How not to be "spammy"?
Sorry, your comment looks too much like spam. Please try to be a little less spammy.
I've just tried to answer a post, and I got this message saying that I am being too "spammy", but I just wrote a grammatical explanation.
Does anyone know anything about the spam algorithm, so I can avoid being spammy?
7 Answers
Ok, I've just managed to post that "spammy" message right here. All I had to do was to add bullet points, which were missing in the original one (it was just one line below the other). The message was:
There is no tense called subjunctive. Subjunctive is a mood, like indicative, and there are many tenses for each mood.
indicative
- present indicative
- present perfect indicative
- imperfect indicative
- preterite indicative
- pluperfect indicative
- future indicative
- future perfect indicative
- conditional indicative
- conditional perfect indicative
subjunctive
- present subjunctive
- present perfect subjunctive
- imperfect subjunctive
- pluperfect subjunctive
- future subjunctive
- future perfect subjunctive
Look at the answer? I couldn't write my answer; I had to save it on a word document. This is the link.
First line of what I wrote:
There is no tense called subjunctive. Subjunctive is a mood, like indicative, and there are many tenses for each mood.
Second line of what I wrote:
indicative
Third line of what I wrote:
present indicative
Shall I continue?
We use a popular spam filter called Akismet, and, unfortunately, I don't know exactly how it works. They don't really publicize that -- if they did, actual spammers would find it a lot easier to game the system.
Their FAQ isn't very helpful:
How does it work?
When a new comment, trackback, or pingback comes to your site it is submitted to the Akismet web service which runs hundreds of tests on the comment and returns a thumbs up or thumbs down.

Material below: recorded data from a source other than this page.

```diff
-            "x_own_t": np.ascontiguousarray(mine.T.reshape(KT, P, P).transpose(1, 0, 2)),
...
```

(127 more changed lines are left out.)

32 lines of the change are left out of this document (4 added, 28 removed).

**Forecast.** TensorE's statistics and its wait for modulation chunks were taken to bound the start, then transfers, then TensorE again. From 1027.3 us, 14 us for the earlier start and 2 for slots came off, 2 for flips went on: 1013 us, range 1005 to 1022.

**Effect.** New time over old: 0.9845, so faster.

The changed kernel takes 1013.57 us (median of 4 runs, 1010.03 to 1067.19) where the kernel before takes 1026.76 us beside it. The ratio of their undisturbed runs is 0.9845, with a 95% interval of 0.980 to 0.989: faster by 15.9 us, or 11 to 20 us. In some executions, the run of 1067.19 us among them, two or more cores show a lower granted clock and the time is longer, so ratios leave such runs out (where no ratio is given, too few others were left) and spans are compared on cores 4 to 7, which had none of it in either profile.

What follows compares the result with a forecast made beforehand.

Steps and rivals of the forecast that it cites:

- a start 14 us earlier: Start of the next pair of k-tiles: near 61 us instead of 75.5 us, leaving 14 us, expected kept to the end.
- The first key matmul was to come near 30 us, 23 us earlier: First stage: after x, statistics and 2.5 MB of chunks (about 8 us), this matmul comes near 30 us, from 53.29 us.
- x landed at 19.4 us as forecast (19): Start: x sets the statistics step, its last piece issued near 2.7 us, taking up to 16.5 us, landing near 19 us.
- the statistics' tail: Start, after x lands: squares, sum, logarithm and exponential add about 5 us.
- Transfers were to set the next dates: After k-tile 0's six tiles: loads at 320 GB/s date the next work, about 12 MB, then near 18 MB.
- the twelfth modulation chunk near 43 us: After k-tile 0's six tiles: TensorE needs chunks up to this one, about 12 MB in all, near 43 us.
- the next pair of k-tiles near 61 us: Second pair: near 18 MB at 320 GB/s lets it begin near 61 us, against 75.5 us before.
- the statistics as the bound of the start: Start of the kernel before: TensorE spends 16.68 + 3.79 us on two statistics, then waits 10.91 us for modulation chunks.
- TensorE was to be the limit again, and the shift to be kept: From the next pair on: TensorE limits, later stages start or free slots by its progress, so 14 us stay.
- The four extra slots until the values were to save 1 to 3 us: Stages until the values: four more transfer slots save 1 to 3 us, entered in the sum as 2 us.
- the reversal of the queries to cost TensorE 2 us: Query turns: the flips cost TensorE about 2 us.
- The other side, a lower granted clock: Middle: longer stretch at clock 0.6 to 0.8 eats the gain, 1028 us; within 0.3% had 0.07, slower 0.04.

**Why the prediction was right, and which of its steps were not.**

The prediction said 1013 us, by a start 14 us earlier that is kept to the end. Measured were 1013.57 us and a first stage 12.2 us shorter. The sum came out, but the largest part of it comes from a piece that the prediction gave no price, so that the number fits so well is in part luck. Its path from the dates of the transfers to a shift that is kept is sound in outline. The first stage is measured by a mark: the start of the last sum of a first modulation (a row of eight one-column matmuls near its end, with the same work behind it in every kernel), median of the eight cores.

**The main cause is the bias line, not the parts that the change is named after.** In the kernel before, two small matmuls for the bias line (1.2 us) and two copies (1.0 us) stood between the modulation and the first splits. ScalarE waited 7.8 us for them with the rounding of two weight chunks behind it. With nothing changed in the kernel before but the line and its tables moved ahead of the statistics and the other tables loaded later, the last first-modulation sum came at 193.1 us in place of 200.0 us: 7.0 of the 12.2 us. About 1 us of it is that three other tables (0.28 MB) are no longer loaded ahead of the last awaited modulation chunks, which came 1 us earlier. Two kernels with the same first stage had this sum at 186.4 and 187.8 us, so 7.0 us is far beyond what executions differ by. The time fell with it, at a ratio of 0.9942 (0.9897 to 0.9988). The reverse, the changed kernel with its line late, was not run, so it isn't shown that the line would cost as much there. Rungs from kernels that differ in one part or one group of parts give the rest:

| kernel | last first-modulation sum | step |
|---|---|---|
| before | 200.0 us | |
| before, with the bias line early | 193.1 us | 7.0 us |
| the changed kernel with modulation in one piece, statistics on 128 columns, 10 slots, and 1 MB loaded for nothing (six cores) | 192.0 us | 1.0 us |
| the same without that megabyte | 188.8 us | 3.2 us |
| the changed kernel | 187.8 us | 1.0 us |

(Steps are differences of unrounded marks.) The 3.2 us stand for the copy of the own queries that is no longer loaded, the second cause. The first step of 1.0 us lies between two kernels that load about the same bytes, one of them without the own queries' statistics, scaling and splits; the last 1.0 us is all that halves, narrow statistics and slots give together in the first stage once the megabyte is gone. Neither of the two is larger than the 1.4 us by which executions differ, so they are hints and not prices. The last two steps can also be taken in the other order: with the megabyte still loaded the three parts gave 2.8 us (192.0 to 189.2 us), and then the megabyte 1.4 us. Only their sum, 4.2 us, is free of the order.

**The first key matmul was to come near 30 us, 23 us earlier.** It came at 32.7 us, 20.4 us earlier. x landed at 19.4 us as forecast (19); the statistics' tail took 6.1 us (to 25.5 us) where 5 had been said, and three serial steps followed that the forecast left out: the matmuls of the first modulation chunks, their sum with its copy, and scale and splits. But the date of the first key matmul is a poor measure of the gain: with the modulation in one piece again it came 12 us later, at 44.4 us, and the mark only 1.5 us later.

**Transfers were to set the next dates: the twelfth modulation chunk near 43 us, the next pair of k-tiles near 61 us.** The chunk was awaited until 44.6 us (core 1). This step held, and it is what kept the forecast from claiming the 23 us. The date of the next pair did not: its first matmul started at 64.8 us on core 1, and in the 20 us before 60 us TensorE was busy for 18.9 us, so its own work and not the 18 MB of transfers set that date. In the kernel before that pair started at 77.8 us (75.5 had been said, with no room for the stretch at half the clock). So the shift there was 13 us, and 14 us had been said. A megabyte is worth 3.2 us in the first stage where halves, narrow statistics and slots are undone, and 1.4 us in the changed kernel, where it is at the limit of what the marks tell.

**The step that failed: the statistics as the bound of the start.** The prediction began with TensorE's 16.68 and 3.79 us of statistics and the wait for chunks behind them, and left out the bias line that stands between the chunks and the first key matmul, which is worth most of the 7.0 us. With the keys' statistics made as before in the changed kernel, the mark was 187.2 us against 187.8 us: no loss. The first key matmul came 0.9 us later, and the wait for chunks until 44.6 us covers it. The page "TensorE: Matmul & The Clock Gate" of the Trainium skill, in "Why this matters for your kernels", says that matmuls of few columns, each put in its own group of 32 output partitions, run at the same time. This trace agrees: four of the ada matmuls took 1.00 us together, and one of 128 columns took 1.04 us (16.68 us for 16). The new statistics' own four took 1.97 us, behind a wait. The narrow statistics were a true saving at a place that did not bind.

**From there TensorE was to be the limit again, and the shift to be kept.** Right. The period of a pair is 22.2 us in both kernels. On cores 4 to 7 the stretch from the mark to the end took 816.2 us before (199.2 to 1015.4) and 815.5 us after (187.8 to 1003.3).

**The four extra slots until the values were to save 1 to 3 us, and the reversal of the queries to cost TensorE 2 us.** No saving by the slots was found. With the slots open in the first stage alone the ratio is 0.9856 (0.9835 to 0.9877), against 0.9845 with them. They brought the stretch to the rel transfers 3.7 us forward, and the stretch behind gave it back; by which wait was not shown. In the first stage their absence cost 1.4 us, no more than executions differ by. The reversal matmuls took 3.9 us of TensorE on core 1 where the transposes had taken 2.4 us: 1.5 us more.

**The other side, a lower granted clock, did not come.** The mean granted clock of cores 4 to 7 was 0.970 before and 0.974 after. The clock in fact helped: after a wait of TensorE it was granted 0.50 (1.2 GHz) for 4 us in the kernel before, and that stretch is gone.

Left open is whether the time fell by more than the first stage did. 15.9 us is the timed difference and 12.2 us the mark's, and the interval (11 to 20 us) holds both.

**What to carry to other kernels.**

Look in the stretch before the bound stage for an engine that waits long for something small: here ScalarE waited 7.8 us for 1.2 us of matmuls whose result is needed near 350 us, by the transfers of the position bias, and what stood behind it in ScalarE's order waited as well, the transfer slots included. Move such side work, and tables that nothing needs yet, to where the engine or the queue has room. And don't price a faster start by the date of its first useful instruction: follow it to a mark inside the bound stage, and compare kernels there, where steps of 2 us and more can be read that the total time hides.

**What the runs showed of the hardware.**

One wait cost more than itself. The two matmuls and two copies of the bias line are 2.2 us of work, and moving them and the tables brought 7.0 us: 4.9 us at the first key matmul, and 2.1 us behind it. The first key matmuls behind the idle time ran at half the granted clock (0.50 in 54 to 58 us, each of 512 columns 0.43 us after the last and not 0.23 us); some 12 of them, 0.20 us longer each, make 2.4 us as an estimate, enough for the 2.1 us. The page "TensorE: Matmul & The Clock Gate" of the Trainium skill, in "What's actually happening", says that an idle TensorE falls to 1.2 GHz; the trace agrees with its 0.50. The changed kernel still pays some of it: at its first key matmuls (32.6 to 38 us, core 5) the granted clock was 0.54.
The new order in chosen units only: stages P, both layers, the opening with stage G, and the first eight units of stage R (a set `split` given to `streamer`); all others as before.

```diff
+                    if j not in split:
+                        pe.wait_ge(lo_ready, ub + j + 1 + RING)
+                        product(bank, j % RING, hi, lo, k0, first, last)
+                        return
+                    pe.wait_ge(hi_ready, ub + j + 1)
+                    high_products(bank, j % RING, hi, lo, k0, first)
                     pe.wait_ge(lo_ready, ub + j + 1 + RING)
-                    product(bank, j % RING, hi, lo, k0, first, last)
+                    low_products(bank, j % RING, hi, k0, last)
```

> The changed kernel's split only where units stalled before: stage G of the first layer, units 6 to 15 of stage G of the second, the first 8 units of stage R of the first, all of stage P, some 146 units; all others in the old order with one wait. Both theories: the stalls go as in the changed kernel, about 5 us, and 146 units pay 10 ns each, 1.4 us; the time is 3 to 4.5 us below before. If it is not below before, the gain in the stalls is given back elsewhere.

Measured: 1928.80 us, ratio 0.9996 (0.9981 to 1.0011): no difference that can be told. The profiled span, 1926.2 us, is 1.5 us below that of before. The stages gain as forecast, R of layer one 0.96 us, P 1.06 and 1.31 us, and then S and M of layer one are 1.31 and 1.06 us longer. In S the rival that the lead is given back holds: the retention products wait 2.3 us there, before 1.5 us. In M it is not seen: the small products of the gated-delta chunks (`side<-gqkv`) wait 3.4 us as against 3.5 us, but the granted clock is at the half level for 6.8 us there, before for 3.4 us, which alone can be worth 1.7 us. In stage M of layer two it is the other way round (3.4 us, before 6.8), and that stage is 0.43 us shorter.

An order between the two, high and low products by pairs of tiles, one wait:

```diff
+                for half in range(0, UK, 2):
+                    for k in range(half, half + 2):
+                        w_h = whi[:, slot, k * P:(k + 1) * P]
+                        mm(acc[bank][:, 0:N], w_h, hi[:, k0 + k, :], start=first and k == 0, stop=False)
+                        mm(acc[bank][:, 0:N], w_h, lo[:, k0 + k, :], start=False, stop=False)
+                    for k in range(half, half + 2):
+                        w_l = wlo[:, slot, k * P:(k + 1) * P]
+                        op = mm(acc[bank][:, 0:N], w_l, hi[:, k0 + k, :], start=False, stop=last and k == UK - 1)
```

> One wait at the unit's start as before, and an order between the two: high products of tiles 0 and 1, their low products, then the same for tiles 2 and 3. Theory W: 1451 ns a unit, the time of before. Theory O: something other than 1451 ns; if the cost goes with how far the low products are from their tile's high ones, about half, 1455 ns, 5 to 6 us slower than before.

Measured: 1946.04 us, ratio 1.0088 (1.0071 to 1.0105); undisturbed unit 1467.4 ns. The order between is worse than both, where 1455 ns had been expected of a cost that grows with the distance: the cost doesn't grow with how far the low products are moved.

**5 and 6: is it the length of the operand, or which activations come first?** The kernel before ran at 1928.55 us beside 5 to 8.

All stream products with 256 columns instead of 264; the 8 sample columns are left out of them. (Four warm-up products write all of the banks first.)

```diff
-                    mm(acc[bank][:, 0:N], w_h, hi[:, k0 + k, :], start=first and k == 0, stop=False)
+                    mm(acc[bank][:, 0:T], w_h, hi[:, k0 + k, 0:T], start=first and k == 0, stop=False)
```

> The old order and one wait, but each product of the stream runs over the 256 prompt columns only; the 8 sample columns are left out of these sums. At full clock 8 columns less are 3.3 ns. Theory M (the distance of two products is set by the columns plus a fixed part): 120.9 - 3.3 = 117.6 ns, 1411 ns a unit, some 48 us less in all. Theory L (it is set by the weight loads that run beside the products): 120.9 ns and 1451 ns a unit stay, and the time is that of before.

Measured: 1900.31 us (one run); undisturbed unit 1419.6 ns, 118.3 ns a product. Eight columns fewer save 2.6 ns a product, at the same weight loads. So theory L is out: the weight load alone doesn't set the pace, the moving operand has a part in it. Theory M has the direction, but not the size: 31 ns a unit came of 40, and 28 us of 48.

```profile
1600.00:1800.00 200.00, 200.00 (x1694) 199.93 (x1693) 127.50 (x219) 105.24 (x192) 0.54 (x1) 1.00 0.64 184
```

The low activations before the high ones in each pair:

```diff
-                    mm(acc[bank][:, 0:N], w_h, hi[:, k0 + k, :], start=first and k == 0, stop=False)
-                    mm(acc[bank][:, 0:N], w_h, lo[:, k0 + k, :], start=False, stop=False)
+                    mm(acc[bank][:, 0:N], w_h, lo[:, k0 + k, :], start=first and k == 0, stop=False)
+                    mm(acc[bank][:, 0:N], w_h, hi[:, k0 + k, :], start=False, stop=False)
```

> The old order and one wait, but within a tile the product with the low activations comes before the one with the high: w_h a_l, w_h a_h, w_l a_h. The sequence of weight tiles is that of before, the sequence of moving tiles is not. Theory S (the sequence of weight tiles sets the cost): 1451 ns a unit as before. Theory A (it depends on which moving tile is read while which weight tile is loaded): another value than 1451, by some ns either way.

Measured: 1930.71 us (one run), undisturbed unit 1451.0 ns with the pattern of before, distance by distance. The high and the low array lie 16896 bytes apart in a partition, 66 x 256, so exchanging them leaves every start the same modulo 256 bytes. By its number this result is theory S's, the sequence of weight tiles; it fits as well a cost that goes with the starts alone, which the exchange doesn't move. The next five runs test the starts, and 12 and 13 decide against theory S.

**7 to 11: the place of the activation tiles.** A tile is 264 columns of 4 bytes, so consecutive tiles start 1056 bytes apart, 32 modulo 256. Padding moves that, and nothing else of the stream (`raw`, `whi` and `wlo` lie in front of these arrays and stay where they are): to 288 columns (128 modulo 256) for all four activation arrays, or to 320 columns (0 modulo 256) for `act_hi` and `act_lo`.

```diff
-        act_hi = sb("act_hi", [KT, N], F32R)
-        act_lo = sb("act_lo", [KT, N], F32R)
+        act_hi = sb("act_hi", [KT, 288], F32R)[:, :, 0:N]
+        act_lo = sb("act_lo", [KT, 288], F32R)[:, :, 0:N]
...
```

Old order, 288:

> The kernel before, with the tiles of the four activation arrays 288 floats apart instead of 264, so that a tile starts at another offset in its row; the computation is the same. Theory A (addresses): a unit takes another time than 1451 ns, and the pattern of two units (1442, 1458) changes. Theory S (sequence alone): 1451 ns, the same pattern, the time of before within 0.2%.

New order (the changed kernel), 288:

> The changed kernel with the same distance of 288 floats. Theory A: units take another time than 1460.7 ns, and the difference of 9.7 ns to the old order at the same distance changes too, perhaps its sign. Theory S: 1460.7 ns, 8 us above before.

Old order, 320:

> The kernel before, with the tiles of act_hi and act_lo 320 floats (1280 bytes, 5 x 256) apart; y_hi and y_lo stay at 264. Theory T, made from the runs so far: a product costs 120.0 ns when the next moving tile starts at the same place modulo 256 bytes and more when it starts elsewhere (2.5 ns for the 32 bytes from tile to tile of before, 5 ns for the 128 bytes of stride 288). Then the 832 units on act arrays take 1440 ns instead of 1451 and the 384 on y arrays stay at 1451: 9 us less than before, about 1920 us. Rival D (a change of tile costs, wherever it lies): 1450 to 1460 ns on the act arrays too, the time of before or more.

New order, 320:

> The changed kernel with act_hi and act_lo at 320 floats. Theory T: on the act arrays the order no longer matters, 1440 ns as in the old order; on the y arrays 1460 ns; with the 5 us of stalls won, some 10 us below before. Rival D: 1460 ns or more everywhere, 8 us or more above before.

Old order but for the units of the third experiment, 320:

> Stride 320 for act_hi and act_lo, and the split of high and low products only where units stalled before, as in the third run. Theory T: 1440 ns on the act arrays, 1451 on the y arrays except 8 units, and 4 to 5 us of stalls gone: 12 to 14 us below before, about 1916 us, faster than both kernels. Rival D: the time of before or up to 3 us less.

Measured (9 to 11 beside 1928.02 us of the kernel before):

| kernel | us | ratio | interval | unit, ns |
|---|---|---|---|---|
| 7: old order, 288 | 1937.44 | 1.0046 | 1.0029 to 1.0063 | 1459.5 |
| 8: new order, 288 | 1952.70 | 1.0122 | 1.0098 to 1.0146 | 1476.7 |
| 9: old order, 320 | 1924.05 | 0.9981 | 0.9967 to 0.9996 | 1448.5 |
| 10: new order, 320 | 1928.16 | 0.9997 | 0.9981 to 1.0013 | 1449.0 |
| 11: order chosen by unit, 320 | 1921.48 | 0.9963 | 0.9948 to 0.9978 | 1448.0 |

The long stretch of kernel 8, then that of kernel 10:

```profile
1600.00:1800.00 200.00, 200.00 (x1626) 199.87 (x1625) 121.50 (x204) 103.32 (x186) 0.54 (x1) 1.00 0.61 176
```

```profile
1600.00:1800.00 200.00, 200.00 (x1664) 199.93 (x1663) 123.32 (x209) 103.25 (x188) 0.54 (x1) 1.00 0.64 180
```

What stops the system from being gamed?
Well without giving too much of the secret sauce away, we can safely say that it would be pretty difficult to poison Akismet. We use dozens of factors to determine the spamminess of a submission, and we also have an identity attached to everyone using and contributing to the system, which allows us to do some interesting things with weighting and clustering activity.
There are certainly ways we could handle spam a little better. For now, though, I can't be of much help, I'm afraid. :(
EDIT: The spam filter is no longer checking posts by users with at least 30 reputation. See here.
It happened to me a few days ago when I made a post with 4 links in it (all to pages on SpanishDict.com). I thought the links might be triggering the spam filter, so I divided the msg. into two, with two links in each, and they both posted with no problem. I submitted a Feedback comment about it.
I think I was able to post one last night with 3 or 4 links in it, and those were to other sites, if I remember correctly.
Sorry, I misunderstood your post. I thought you had provided an answer and was then accused of being spammy.
When I answered your PM the other day, I just wrote my email address in the note, nothing else. That tripped the spam filter, so I know it looks for links and email addresses.
I had to add some drivel to avoid the filter.
It may help if you could point out the thread so we could look at your answer. After all, this just looks like one person's opinion.